Available data.
[Start of Attachment]

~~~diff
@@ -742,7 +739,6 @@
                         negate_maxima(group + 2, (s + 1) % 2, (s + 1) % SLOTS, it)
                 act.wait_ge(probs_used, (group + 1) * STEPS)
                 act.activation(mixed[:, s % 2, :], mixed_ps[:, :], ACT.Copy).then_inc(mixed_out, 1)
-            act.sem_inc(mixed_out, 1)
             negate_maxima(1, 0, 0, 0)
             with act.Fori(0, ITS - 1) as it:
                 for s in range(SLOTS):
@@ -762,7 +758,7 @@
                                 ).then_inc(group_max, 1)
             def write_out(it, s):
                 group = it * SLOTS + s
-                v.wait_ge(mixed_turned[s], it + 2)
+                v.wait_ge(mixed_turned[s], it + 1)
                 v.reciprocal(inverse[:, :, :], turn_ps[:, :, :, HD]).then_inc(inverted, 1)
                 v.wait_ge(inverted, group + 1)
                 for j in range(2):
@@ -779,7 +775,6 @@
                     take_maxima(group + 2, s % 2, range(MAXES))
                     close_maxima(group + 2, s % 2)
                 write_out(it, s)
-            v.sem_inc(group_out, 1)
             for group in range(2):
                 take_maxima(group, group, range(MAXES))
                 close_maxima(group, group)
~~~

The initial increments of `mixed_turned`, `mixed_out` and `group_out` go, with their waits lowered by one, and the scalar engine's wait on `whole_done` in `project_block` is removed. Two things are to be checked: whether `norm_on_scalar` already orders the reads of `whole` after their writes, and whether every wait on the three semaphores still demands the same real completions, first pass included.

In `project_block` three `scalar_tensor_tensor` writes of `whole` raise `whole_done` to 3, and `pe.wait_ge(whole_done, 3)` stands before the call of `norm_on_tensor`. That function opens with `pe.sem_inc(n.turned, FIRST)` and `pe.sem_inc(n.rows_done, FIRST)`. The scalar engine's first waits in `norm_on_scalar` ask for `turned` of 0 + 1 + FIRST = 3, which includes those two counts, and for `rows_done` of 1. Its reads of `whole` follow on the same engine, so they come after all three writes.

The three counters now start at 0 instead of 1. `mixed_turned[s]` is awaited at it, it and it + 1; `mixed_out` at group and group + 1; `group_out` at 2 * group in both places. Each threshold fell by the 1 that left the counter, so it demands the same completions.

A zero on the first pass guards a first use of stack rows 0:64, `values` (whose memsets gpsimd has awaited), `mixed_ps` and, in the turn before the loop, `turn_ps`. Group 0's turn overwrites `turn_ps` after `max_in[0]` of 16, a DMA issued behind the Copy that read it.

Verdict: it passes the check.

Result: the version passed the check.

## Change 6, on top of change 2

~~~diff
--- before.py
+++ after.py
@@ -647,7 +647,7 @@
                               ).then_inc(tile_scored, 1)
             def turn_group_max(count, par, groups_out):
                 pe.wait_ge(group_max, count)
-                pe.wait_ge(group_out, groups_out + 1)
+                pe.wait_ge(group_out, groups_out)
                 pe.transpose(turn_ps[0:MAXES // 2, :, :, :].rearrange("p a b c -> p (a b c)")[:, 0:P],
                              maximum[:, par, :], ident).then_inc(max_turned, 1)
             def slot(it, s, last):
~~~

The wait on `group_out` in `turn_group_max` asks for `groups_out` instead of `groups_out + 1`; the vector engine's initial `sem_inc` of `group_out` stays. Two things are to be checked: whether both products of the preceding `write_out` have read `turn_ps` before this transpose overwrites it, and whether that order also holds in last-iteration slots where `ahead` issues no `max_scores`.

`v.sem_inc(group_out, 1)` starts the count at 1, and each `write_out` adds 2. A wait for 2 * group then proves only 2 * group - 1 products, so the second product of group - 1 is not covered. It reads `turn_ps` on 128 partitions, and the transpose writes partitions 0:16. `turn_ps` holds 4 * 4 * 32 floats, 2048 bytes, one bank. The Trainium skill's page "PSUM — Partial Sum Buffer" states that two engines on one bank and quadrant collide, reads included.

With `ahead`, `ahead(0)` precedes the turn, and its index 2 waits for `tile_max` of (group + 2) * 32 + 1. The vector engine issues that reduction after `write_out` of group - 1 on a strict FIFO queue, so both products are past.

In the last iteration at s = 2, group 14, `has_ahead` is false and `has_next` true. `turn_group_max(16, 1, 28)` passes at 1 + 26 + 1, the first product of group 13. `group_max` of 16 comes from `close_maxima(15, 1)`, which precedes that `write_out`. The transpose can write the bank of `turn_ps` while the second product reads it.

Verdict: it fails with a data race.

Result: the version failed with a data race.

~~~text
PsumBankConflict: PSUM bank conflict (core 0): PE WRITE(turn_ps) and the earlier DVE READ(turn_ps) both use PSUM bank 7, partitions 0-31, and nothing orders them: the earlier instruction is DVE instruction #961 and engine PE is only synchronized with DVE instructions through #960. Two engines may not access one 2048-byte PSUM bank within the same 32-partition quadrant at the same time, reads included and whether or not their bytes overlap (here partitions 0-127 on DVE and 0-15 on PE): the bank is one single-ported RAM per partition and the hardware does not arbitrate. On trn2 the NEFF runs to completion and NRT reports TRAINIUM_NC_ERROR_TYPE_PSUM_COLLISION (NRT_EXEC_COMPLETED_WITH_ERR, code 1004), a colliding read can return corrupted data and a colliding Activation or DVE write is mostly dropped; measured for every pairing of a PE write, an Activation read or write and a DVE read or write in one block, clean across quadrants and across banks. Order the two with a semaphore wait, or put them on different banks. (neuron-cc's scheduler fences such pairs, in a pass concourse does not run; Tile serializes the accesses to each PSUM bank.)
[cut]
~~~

[End of Attachment]

Problem description. Look above for the line with "A zero on the" and the line with "Verdict: it passes the check.". Write out those two lines and all the lines between them, exactly, and no others.

Answer section.
A zero on the first pass guards a first use of stack rows 0:64, `values` (whose memsets gpsimd has awaited), `mixed_ps` and, in the turn before the loop, `turn_ps`. Group 0's turn overwrites `turn_ps` after `max_in[0]` of 16, a DMA issued behind the Copy that read it.

Verdict: it passes the check.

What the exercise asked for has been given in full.